EXERCISE REQUIREMENTS: Compute how many lines in the entries below include the string "Address". Only the number is wanted.

DATA FOR THIS EXERCISE:

____

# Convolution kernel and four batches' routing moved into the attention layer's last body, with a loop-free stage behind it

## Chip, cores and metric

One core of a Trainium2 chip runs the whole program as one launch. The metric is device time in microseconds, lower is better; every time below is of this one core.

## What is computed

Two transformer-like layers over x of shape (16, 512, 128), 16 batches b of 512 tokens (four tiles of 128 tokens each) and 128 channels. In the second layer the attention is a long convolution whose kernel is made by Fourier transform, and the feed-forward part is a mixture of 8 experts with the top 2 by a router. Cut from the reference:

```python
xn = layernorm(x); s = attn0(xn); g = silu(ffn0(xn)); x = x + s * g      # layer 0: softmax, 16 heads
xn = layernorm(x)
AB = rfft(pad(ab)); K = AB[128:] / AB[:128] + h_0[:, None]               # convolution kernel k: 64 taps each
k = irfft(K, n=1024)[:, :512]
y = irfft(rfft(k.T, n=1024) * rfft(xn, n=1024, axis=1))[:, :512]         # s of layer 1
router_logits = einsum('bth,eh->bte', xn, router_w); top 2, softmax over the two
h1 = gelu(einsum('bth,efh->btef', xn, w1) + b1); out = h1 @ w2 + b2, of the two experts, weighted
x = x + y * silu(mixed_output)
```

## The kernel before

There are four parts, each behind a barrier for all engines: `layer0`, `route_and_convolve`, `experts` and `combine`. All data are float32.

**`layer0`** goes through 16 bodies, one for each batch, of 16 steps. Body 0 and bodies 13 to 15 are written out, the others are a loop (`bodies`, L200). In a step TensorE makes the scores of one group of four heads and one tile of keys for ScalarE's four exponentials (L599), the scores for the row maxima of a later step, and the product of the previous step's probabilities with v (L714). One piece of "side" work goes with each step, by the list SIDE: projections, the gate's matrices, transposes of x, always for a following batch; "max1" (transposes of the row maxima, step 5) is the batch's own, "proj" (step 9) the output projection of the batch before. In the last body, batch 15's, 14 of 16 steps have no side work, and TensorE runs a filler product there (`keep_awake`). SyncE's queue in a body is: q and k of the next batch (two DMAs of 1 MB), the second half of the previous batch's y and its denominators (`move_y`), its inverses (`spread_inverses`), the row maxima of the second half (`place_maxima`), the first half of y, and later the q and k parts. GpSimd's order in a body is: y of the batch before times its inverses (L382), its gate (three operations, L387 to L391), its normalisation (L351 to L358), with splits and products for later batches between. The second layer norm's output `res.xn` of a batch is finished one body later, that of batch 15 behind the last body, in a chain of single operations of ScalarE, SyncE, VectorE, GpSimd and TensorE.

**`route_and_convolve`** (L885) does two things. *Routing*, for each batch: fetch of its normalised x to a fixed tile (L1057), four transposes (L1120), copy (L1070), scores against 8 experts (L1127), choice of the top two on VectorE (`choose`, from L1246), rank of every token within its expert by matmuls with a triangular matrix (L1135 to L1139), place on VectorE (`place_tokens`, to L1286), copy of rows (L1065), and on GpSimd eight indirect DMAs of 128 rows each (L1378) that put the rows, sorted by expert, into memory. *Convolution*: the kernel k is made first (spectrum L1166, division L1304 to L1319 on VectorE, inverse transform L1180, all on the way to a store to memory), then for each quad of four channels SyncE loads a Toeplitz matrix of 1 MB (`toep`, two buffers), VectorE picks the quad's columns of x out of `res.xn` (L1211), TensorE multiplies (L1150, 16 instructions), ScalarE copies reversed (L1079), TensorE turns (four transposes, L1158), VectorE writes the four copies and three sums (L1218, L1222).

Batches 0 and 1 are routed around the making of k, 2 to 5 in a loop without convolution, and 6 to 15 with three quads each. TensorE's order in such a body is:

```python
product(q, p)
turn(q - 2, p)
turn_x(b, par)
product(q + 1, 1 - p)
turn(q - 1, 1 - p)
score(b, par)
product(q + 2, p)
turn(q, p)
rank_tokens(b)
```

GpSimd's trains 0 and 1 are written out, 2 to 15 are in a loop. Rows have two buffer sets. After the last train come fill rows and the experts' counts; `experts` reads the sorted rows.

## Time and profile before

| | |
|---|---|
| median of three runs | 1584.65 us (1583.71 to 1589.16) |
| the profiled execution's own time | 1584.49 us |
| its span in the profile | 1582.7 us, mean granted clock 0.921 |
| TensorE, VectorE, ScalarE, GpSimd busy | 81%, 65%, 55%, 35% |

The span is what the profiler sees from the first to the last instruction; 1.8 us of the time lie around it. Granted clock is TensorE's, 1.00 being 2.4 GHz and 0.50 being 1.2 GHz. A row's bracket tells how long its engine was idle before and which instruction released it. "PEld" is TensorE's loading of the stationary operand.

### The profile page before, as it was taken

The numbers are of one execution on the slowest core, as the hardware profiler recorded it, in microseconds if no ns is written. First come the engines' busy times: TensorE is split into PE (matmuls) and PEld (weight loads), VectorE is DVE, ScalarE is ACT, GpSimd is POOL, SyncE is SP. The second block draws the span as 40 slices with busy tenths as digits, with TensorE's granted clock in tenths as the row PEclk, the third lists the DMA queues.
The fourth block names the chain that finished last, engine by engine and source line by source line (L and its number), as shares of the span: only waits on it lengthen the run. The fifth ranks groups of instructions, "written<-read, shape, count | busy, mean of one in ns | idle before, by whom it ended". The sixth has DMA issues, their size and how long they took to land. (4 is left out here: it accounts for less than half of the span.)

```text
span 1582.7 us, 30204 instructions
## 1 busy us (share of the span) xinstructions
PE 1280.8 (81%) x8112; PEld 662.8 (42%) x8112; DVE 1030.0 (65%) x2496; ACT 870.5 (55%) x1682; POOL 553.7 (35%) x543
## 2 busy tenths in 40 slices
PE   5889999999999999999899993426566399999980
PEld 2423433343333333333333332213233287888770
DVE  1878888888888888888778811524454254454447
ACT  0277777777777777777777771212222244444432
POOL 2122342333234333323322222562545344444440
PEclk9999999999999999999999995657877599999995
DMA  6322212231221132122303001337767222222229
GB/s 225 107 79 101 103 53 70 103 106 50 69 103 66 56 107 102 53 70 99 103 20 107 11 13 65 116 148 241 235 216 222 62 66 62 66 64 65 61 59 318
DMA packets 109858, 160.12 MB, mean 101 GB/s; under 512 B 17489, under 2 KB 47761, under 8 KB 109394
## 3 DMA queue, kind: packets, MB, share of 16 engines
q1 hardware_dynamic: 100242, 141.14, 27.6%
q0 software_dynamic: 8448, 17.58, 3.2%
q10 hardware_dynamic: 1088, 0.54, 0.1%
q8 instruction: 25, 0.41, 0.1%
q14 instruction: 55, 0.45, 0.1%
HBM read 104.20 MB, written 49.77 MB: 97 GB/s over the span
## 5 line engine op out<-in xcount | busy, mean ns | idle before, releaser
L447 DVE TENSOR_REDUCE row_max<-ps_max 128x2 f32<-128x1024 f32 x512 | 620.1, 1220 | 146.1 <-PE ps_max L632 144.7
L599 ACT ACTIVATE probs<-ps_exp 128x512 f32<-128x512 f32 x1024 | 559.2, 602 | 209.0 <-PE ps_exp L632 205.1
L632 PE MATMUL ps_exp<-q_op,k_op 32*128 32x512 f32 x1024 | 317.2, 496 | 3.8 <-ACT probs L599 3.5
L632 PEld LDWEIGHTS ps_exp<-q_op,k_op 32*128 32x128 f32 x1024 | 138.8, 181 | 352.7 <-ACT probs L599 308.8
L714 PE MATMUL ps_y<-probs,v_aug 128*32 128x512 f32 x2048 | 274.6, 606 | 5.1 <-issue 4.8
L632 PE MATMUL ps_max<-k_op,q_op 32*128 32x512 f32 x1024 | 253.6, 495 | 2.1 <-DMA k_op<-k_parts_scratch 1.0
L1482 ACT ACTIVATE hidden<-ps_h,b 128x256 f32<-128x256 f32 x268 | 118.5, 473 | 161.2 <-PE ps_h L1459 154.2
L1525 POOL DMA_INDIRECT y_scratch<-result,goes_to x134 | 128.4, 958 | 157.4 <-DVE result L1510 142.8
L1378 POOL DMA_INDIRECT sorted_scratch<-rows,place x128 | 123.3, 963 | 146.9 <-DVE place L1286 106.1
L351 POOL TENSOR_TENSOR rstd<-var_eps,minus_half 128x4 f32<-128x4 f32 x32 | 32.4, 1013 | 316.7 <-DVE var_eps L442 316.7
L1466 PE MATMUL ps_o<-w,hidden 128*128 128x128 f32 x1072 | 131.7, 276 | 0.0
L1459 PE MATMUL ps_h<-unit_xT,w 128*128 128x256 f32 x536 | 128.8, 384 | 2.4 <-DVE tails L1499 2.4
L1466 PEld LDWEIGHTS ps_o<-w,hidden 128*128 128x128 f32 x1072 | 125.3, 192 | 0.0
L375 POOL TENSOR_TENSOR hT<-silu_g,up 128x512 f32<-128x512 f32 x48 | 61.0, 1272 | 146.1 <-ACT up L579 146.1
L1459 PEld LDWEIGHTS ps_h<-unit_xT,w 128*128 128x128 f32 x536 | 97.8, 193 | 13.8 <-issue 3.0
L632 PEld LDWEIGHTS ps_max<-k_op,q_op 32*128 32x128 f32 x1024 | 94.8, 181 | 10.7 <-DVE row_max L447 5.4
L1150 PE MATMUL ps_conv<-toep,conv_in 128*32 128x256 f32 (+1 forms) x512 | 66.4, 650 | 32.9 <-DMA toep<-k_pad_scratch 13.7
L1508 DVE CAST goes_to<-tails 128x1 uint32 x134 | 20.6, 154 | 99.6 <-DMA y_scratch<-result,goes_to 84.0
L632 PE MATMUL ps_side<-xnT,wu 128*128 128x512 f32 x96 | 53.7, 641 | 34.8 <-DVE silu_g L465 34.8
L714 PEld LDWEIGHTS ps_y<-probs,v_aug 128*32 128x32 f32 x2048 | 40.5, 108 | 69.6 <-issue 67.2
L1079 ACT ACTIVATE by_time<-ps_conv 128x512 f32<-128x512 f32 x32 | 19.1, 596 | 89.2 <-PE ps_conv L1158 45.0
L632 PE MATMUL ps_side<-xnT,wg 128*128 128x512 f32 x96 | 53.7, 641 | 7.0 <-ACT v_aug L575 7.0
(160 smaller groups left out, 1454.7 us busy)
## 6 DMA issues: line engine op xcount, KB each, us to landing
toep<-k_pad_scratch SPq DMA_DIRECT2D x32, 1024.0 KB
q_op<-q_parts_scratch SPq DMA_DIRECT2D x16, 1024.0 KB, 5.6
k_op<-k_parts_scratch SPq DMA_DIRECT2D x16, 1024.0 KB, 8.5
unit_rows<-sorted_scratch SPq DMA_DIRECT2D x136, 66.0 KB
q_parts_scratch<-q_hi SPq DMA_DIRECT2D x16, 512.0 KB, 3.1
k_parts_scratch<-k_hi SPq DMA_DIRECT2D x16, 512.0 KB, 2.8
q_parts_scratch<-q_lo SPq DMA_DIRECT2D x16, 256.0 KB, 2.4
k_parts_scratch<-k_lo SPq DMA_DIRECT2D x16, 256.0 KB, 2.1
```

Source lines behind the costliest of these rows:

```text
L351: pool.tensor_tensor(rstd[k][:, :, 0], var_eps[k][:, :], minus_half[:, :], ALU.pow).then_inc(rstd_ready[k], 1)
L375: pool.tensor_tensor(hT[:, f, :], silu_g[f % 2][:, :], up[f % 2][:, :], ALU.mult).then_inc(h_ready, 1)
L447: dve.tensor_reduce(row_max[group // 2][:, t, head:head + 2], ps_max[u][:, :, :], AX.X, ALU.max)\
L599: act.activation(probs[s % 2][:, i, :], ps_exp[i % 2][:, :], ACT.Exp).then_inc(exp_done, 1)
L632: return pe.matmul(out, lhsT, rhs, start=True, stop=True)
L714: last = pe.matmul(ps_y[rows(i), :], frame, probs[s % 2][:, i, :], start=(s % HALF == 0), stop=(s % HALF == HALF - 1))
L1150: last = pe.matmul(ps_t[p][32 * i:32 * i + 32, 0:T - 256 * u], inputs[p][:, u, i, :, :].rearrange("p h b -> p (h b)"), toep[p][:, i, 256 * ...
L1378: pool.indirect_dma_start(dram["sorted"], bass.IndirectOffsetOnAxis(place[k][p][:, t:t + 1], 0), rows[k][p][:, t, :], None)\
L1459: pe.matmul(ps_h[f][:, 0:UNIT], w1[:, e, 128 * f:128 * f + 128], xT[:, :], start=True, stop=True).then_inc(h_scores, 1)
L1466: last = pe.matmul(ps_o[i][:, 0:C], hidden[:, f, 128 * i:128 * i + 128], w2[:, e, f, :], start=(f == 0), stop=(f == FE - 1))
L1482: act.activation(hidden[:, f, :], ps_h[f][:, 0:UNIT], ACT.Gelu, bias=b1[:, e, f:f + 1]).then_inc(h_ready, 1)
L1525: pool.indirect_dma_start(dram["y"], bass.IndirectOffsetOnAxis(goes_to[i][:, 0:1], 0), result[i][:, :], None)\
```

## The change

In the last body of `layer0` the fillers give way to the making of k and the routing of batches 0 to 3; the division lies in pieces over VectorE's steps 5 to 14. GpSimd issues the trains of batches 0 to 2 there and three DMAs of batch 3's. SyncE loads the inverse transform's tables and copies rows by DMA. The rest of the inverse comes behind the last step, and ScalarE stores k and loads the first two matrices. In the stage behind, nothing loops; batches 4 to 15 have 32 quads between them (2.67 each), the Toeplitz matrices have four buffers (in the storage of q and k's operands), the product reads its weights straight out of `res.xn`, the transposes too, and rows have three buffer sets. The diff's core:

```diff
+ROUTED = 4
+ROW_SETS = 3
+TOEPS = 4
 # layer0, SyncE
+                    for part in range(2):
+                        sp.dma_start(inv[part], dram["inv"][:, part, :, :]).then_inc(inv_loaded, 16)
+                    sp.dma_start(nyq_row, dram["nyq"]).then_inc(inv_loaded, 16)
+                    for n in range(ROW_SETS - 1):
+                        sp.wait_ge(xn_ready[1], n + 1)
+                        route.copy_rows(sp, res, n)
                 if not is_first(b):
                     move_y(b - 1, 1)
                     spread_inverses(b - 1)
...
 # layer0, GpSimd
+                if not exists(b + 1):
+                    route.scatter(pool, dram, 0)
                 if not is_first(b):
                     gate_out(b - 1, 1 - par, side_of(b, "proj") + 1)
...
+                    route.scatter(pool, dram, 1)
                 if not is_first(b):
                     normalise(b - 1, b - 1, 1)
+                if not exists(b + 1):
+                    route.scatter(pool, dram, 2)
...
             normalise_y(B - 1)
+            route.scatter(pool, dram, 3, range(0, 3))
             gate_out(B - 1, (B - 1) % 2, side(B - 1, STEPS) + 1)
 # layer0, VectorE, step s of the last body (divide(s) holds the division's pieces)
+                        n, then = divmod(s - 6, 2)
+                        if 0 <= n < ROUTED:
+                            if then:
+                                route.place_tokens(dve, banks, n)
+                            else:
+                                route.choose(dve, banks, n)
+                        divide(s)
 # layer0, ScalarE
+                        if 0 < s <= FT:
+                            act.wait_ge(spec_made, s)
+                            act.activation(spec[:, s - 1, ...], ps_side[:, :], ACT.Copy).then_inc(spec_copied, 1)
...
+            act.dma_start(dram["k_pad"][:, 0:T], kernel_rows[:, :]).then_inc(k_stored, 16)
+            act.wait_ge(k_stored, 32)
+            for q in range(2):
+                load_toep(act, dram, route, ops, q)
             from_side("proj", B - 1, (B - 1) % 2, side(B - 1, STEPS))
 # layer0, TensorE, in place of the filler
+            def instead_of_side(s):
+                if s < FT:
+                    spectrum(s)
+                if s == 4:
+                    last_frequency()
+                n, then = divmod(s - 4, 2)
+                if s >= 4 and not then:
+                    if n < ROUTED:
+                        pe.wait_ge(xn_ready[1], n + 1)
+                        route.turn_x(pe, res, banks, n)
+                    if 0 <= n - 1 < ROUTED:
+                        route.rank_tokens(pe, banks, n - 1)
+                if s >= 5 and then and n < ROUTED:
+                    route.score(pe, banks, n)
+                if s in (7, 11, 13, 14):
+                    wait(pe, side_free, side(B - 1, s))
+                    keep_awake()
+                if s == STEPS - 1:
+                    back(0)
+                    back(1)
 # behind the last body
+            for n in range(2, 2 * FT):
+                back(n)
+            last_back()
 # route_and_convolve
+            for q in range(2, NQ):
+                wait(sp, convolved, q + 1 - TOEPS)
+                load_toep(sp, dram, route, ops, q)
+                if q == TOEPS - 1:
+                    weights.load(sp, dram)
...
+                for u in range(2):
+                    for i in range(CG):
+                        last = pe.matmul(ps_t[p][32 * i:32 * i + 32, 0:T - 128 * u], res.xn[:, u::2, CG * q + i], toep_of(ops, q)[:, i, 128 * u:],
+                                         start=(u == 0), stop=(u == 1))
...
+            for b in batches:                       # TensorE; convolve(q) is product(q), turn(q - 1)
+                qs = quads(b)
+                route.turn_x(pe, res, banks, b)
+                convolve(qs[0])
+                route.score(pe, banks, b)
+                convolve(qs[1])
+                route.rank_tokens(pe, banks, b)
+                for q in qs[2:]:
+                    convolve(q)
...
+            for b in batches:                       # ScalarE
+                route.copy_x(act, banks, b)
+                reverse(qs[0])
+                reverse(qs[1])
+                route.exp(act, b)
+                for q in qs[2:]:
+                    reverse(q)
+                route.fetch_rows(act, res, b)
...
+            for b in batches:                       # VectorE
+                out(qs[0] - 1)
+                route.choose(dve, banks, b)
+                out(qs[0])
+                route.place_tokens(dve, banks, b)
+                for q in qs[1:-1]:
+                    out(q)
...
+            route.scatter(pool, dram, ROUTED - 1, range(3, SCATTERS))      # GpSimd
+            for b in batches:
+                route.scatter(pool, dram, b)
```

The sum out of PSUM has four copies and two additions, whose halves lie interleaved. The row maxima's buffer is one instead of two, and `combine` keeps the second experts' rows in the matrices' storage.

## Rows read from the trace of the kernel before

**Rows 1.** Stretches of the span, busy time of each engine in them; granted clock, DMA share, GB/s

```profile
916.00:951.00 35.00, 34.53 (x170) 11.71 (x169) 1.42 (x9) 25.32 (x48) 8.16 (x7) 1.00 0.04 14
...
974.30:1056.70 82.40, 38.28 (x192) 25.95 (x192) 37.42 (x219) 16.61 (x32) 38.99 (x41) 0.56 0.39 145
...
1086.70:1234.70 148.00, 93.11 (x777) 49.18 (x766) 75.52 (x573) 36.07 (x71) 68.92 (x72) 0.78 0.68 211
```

____

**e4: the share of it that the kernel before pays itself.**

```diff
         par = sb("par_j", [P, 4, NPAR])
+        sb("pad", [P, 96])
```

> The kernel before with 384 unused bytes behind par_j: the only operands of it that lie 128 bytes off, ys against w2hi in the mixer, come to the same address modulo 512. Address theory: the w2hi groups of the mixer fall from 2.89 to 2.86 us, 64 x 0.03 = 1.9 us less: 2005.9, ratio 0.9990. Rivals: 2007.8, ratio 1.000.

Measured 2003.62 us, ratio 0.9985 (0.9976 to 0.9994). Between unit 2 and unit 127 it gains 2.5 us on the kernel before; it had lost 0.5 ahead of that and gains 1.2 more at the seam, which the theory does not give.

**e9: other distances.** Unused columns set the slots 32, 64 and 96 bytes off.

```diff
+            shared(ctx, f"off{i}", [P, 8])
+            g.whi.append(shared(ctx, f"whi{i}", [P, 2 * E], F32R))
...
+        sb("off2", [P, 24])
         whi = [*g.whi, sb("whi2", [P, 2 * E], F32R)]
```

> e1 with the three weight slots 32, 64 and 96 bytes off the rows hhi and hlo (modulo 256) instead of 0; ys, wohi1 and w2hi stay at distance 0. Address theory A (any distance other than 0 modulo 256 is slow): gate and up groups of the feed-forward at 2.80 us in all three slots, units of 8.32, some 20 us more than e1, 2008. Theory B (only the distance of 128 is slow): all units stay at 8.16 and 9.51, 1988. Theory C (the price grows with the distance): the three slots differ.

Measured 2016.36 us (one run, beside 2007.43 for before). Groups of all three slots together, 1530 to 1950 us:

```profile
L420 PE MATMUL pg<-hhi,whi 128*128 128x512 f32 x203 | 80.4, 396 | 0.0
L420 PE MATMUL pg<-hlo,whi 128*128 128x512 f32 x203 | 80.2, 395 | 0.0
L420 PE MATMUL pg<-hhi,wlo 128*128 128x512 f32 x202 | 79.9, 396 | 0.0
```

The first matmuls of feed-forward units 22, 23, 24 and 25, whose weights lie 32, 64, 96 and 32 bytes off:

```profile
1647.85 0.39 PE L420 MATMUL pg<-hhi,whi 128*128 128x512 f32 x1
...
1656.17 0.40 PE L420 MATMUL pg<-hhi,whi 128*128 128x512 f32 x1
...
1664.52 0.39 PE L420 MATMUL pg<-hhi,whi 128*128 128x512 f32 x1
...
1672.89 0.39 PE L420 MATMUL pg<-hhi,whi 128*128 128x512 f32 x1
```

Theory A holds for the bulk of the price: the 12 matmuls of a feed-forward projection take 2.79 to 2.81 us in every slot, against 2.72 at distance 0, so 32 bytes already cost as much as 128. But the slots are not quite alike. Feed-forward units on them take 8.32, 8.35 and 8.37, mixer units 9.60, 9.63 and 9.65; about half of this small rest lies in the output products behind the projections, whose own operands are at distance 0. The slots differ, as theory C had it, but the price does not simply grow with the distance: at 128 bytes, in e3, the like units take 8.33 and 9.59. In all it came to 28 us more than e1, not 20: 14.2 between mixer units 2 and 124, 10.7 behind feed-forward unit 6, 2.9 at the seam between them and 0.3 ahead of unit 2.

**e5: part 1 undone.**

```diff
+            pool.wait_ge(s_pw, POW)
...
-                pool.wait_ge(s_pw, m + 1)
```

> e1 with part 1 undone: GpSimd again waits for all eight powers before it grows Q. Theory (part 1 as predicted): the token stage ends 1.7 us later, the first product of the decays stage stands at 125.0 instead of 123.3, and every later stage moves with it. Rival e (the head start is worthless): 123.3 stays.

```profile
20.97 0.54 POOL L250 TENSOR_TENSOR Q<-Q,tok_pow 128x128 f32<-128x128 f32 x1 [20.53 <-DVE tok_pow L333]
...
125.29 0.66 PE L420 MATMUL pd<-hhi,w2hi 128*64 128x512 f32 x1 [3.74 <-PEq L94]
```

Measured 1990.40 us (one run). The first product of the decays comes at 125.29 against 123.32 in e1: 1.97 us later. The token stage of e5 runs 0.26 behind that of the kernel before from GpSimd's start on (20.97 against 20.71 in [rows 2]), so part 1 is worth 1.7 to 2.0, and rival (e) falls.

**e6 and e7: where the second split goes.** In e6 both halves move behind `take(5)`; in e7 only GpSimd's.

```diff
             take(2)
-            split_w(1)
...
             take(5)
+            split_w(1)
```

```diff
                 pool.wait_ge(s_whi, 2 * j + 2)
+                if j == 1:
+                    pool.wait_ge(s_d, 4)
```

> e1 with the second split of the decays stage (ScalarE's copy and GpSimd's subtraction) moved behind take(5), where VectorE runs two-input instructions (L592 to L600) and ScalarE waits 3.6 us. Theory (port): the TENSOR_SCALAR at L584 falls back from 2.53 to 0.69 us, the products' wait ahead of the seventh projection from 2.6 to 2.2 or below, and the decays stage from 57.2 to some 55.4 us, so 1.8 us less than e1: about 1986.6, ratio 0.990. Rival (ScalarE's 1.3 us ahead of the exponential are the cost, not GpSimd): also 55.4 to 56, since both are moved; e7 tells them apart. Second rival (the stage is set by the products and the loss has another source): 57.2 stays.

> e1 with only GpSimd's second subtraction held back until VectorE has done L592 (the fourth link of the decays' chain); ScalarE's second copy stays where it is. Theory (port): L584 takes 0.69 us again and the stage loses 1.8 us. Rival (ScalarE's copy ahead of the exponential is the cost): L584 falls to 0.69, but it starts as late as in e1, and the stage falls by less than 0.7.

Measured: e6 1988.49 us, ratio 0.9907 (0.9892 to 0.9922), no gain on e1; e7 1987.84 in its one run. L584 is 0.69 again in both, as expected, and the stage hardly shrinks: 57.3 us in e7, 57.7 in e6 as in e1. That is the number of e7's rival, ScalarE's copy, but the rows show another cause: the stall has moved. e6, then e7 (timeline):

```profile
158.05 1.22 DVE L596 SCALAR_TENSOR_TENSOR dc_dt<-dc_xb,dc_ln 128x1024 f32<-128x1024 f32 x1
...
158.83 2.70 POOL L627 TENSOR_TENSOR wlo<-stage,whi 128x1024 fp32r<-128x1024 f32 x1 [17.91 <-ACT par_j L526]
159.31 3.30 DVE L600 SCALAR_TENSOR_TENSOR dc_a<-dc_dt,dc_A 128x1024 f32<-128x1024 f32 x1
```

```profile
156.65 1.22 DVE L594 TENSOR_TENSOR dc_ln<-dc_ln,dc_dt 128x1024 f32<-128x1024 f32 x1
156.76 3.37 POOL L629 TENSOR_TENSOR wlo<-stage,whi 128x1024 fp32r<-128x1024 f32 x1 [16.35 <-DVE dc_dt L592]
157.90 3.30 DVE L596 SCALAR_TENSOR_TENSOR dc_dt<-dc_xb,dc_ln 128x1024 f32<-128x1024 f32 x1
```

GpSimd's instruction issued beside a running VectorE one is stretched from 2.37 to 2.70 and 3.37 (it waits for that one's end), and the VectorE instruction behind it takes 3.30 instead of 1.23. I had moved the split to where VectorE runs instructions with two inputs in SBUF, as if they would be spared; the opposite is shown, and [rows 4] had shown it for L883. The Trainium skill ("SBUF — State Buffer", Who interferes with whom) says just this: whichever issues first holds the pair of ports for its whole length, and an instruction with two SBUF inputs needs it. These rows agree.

____

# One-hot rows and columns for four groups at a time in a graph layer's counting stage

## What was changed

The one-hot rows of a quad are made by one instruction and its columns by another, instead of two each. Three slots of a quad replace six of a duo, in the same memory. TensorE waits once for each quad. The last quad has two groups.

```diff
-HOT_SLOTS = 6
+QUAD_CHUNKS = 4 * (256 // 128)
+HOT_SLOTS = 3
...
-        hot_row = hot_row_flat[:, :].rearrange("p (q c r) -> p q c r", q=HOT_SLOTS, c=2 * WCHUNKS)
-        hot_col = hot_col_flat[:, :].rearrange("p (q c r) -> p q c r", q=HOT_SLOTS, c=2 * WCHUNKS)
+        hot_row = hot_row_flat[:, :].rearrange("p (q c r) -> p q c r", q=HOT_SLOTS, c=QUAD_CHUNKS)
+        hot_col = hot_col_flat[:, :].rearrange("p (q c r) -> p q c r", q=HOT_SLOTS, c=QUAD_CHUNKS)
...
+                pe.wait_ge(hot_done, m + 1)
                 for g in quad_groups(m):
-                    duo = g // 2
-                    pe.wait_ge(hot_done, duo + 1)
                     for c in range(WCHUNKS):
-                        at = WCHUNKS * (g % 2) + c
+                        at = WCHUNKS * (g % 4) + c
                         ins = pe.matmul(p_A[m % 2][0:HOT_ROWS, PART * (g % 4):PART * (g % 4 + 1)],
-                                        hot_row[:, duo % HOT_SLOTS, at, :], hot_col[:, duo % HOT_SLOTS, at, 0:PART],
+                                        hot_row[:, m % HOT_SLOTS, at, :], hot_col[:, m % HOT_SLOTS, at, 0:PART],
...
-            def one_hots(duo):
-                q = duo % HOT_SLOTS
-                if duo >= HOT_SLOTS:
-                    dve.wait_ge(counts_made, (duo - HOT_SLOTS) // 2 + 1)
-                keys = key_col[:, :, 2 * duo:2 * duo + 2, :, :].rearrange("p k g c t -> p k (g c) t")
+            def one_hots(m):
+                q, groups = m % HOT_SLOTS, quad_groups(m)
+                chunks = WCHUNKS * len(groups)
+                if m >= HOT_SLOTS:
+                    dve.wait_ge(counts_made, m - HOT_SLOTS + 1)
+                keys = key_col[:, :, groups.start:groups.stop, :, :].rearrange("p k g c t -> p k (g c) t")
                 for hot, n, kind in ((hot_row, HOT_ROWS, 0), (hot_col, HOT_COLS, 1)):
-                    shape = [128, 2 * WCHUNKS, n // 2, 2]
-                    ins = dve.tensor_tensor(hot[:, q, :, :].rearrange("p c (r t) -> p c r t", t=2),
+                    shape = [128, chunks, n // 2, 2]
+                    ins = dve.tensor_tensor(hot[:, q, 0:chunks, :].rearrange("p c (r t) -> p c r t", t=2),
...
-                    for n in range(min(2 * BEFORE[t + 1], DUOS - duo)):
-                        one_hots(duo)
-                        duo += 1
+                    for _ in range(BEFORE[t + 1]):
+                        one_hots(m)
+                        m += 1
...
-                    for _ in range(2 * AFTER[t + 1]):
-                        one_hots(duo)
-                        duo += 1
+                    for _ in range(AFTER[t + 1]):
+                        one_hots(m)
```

____

RESPONSE TO THIS TASK: 2